During our conversation yesterday, someone remarked how wonderful it was that Jesus was always sharing a meal with someone in the Gospels. I pointed out that in the culture of that time, to be ‘at table’ was a powerful, familial symbol. By sharing meals with tax collectors and sinner, Jesus was saying, ‘These are my family’. That symbol was reinforced by his teaching about neighbourliness in the Parable of the Good Samaritan. And, of course, within the Christian tradition, the way we best express our neighbourliness is by sharing the meal of Bread and Wine. Meals can be powerful symbols indeed.
We just need to figure out how to make it symbolic of our society and relationship with nature as well.

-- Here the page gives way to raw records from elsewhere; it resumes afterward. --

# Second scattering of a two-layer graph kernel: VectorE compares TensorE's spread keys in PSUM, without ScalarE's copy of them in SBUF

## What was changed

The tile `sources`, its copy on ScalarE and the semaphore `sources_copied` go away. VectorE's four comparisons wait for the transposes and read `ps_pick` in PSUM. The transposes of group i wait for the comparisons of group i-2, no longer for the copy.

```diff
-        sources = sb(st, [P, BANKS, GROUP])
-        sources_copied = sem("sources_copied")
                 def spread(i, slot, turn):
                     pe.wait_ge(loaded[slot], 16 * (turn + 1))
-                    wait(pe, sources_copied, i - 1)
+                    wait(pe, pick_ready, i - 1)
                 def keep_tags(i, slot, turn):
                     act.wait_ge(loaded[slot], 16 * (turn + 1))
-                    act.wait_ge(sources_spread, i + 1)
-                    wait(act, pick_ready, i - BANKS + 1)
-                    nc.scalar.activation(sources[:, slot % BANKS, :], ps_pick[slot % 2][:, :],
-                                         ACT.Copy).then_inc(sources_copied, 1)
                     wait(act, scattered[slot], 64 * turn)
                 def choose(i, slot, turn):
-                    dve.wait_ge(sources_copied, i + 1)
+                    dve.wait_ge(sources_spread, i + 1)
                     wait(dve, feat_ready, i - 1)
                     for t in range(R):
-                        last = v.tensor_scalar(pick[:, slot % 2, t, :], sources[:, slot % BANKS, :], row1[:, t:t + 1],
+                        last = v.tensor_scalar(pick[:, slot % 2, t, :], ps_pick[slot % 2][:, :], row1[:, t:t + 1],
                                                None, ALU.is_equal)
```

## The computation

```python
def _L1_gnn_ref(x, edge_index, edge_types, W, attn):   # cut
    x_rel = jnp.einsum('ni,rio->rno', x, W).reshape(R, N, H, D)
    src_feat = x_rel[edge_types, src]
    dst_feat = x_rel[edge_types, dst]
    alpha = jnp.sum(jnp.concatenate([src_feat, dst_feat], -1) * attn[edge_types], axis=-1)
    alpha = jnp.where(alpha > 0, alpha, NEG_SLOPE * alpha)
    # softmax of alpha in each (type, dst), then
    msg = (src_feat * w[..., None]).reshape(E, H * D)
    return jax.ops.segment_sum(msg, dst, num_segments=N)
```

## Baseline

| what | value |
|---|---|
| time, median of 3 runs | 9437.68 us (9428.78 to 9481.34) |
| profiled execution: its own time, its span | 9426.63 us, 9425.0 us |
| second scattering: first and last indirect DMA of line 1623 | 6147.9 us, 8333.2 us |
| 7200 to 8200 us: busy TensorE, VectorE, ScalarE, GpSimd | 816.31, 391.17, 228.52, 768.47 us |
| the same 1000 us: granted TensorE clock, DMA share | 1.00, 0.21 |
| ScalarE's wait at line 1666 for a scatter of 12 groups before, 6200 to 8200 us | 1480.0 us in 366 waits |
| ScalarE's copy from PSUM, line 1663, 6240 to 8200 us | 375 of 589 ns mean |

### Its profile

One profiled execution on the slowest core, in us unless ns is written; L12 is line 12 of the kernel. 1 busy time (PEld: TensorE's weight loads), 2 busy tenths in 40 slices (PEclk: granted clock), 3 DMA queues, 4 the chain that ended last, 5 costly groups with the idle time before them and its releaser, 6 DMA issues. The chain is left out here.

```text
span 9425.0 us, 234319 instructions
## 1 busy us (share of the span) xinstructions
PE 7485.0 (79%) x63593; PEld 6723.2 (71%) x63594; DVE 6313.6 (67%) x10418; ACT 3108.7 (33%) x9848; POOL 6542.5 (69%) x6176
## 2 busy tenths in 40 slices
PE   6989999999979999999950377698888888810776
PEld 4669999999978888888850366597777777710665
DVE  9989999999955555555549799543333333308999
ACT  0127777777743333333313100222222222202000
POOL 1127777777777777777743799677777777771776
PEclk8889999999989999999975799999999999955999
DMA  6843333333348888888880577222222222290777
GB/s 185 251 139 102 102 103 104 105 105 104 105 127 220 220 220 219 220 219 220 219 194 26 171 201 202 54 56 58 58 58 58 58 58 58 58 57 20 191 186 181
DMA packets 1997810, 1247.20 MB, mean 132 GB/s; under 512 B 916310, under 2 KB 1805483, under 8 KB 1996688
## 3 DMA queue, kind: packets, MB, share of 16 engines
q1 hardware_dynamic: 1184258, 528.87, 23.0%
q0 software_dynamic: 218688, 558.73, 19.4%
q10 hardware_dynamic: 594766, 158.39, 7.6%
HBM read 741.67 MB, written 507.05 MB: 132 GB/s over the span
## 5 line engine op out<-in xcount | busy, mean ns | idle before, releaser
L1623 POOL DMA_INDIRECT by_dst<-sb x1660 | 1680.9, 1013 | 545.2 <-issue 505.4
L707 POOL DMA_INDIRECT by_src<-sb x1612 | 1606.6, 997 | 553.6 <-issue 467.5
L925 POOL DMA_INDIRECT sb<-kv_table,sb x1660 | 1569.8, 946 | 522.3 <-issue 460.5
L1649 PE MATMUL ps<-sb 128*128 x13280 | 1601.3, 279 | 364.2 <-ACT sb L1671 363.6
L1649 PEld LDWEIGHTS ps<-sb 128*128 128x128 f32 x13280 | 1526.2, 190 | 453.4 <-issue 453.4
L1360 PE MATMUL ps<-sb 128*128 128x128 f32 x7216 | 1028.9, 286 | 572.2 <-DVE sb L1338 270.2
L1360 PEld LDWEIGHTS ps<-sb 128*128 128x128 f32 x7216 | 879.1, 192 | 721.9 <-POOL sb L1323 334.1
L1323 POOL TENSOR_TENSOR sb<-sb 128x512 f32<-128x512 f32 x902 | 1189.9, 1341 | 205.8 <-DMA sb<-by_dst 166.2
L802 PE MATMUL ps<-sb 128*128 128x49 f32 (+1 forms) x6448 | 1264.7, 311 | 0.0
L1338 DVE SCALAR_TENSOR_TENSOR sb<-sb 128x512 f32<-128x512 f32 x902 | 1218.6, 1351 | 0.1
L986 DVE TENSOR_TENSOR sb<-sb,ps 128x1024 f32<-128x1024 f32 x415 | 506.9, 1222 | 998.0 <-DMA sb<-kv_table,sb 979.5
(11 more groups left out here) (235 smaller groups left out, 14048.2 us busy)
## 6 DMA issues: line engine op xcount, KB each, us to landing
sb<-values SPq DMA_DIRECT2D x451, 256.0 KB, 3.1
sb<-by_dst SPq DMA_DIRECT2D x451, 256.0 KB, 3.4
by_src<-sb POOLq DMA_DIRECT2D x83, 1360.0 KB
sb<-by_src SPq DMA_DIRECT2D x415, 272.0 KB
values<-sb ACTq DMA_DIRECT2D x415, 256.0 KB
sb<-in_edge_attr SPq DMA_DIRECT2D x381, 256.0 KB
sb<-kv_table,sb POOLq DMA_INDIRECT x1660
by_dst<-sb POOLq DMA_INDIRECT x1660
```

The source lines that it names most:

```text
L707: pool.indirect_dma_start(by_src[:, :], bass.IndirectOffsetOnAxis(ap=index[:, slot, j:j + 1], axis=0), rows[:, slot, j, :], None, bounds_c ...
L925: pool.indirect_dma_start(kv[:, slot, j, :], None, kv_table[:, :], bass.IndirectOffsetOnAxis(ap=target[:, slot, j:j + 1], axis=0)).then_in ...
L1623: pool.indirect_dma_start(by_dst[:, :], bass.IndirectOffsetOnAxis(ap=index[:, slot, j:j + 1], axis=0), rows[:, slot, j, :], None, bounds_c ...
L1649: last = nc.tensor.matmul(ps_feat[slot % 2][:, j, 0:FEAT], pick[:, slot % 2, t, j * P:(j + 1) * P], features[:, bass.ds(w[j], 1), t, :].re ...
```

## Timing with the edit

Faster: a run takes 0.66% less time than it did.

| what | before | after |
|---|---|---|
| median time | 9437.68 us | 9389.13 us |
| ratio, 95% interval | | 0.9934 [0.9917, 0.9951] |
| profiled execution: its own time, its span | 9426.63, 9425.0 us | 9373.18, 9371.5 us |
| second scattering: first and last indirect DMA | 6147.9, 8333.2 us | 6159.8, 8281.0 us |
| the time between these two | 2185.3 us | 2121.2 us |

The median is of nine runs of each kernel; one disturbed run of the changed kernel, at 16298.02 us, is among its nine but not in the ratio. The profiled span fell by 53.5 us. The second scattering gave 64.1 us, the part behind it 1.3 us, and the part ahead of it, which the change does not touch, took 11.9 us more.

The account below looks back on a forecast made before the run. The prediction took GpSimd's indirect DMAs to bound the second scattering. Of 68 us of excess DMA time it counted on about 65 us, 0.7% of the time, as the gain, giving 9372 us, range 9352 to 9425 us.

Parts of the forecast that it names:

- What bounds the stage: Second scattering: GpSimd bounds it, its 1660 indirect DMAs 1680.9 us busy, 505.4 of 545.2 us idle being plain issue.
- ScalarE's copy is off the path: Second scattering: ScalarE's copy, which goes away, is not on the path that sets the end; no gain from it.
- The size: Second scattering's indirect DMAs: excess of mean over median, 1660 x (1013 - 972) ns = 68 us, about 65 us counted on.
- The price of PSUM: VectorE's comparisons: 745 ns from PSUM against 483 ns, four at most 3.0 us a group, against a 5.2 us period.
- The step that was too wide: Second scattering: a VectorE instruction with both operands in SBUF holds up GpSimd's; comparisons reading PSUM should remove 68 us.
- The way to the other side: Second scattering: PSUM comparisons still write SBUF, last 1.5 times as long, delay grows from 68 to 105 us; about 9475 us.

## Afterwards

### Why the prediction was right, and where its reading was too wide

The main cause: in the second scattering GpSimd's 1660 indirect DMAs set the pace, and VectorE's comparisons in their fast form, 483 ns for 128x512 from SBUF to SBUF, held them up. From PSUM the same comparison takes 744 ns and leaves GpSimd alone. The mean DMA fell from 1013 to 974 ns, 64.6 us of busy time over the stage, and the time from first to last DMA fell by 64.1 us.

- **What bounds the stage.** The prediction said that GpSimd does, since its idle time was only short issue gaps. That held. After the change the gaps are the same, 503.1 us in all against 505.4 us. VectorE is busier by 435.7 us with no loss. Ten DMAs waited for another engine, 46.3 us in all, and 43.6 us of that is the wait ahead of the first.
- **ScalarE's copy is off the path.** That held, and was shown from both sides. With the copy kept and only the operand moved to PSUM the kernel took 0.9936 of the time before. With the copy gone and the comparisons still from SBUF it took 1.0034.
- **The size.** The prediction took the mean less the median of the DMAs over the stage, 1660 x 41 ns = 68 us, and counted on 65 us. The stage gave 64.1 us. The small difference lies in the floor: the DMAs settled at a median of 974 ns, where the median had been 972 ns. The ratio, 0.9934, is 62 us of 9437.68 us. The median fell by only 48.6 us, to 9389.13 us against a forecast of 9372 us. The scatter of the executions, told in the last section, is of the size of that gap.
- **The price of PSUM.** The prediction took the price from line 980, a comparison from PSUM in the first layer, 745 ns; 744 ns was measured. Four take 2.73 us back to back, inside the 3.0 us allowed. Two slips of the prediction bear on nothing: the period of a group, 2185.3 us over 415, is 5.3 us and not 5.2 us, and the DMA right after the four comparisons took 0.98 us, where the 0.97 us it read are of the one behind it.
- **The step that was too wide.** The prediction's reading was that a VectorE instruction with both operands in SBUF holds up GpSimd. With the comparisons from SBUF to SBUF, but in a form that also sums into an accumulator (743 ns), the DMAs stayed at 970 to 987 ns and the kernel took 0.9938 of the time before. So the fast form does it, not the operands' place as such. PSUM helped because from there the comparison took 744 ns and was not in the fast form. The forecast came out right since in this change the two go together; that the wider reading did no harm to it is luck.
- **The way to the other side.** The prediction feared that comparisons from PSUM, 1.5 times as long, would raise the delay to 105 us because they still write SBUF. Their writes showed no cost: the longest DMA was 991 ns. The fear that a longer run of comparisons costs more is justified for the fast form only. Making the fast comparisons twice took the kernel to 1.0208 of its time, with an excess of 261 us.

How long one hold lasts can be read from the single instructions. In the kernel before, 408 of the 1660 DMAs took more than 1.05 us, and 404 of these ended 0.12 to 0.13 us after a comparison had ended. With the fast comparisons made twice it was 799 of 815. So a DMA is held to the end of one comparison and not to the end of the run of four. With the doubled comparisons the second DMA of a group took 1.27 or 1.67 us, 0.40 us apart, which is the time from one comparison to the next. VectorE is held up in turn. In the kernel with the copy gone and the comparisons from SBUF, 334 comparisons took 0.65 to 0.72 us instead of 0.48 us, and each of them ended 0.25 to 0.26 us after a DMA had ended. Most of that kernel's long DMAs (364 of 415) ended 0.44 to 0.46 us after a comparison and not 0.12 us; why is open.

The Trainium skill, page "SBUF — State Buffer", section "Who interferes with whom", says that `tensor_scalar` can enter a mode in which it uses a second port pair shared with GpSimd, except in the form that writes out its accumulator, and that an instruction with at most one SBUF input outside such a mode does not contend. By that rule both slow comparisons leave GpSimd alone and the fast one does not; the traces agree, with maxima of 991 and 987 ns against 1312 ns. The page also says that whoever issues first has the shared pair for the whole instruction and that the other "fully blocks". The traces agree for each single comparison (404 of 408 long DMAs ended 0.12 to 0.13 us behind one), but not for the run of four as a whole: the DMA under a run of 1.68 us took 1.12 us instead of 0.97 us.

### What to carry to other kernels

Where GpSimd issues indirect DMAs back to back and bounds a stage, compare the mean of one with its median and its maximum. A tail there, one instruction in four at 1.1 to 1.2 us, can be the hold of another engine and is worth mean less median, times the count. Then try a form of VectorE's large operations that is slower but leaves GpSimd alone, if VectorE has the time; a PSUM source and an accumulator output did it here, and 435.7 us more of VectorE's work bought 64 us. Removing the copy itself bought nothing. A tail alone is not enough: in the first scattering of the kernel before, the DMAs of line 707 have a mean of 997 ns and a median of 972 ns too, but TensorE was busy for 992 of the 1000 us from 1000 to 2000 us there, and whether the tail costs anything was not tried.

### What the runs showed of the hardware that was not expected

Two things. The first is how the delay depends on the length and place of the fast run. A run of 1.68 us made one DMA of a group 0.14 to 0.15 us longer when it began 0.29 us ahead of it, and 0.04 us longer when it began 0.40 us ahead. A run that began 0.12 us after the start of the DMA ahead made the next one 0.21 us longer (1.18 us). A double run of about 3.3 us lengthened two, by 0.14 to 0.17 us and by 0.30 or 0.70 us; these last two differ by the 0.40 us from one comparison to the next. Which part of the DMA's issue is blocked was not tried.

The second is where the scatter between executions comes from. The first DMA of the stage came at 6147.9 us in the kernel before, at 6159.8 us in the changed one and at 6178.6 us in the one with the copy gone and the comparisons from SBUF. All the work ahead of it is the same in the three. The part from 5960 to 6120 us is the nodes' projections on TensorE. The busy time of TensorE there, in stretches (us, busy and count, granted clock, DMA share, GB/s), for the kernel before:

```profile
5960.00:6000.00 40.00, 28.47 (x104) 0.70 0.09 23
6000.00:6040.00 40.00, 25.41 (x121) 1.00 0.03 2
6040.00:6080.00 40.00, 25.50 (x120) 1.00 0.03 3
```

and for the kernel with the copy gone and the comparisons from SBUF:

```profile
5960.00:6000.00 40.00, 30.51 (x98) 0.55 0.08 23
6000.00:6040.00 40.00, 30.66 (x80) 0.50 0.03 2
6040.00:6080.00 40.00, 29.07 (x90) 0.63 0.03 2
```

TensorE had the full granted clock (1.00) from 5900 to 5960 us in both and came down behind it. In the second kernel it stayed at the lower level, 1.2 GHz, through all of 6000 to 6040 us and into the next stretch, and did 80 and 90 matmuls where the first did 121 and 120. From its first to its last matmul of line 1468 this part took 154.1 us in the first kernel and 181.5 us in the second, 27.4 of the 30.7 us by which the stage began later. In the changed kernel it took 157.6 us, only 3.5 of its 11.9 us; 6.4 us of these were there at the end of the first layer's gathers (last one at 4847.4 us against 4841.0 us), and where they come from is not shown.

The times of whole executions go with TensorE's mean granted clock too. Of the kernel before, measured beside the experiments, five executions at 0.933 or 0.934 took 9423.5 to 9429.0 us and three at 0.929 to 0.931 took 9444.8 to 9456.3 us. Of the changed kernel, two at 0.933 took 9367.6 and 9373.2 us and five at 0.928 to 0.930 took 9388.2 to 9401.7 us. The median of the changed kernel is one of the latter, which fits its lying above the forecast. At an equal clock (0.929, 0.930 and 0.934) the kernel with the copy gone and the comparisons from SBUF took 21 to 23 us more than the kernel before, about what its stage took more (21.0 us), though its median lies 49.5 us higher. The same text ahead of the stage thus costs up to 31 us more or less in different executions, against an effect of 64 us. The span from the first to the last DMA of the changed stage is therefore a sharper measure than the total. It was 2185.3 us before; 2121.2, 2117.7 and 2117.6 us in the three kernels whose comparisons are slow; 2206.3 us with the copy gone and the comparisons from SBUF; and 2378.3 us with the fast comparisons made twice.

‘You are what you eat’ goes the old saying. Perhaps, then, the world we want to make in the future is shaped in part by the kind of meals we enjoy in the present.
“Industrialism…has been from its beginnings in a state of riot. It is based squarely upon the principle of violence towards everything on which it depends, and it has not mattered whether the form of industrialism was communist or capitalist; the violence towards nature, human communities, traditional agricultures, and local economies has been constant.”

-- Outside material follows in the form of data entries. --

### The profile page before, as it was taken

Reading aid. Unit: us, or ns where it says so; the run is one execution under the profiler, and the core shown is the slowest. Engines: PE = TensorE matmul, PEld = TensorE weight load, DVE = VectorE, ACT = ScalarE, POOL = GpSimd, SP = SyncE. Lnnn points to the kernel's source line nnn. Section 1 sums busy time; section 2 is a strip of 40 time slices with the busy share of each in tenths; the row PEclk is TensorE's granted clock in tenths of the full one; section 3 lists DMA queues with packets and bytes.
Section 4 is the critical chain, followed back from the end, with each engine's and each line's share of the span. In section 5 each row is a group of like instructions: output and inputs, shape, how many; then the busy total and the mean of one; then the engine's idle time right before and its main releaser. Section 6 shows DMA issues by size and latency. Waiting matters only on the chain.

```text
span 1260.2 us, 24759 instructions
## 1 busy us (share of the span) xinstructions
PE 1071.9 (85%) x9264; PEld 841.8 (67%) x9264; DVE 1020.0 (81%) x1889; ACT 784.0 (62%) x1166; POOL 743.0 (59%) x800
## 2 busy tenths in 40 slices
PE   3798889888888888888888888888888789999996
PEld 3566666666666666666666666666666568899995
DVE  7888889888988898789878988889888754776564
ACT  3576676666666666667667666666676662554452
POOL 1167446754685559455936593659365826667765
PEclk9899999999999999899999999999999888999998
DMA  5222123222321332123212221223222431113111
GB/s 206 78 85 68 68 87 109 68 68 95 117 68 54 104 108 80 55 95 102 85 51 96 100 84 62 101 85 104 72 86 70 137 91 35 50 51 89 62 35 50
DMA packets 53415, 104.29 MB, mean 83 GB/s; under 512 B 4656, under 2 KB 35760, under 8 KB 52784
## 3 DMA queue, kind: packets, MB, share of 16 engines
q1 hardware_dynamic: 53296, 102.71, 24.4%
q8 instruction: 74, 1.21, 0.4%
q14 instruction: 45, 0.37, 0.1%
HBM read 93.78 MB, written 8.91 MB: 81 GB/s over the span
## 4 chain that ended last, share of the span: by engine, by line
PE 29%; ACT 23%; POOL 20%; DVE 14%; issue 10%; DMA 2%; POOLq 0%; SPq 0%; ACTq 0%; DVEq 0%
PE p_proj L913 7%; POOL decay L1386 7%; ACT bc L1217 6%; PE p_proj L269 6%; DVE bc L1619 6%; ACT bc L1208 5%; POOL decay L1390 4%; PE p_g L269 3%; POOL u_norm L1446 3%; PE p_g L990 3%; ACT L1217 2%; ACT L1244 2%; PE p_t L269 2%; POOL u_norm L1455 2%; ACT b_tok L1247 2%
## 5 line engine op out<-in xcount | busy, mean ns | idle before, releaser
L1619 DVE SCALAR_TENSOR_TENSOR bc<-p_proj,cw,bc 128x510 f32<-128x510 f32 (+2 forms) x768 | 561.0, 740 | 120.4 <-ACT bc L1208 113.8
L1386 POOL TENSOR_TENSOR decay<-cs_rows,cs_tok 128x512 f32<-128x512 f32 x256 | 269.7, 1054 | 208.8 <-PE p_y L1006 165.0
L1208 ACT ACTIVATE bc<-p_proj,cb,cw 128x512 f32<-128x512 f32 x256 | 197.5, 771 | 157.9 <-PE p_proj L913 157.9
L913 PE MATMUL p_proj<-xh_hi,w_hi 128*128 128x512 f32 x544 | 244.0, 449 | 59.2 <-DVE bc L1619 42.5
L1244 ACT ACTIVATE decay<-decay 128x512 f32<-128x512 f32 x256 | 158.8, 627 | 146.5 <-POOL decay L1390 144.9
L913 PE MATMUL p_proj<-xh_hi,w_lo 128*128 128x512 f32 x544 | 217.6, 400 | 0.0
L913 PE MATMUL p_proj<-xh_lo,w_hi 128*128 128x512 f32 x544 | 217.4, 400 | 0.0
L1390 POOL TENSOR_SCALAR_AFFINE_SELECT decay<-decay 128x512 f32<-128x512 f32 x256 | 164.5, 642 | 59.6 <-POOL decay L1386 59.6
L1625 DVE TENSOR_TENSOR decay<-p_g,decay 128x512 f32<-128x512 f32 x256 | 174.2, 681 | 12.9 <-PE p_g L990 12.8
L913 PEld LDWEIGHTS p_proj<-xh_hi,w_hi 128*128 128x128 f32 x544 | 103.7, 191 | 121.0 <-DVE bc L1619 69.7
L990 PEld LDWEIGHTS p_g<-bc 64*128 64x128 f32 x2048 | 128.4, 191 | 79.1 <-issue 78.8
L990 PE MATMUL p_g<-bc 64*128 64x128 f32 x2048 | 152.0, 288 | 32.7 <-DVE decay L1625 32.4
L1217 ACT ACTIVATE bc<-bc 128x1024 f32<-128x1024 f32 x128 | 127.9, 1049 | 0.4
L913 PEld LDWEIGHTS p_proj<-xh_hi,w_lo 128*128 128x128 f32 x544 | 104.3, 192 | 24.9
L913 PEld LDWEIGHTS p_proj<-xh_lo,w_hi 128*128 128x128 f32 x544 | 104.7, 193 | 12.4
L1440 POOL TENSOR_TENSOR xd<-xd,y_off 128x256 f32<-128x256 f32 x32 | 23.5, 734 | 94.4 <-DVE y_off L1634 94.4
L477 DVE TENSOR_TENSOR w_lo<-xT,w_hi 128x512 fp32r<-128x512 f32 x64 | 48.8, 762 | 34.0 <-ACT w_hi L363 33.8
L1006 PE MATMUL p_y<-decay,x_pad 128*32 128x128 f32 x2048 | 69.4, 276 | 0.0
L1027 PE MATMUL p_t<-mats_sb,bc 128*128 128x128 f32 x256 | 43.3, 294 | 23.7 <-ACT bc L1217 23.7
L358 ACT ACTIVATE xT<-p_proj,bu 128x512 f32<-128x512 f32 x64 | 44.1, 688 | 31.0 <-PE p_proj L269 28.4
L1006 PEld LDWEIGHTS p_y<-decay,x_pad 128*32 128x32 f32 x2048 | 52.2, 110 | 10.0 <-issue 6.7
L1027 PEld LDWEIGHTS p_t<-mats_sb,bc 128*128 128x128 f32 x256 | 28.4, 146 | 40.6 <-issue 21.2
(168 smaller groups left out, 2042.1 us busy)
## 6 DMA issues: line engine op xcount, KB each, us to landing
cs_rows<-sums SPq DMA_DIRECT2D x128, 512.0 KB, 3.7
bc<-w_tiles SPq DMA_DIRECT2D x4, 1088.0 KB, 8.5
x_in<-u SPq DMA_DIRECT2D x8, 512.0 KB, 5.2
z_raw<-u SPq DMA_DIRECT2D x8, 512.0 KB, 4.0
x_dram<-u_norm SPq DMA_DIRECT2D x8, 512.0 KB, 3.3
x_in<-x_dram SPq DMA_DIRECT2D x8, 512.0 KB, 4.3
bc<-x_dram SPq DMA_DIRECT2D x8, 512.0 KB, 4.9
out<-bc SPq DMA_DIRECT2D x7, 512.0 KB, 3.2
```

Wendell Berry, ‘In Distrust of Movements’
Christians believe that human beings are broken. On the one hand, we’re dust breathed into life by Love, capable of compassion, generosity, kindness, and joy. On the other hand, we’re fallen creatures who bend our selfish wills against our Creator, creation, and each other. Nobility and savagery sit side by side in every human heart.
In one of his sermons, Rowan Williams, the former Archbishop of Canterbury, portrays these two tendencies as opposing impulses of identity: to identify ourselves either with or against the other. In our better moments, we identify ourselves with God, with the created world, and with our neighbours–this is love. In our worse moments, we identify ourselves against God, against the created world, and against our neighbours–this is pride. The first is an act of peace, the second an act of violence.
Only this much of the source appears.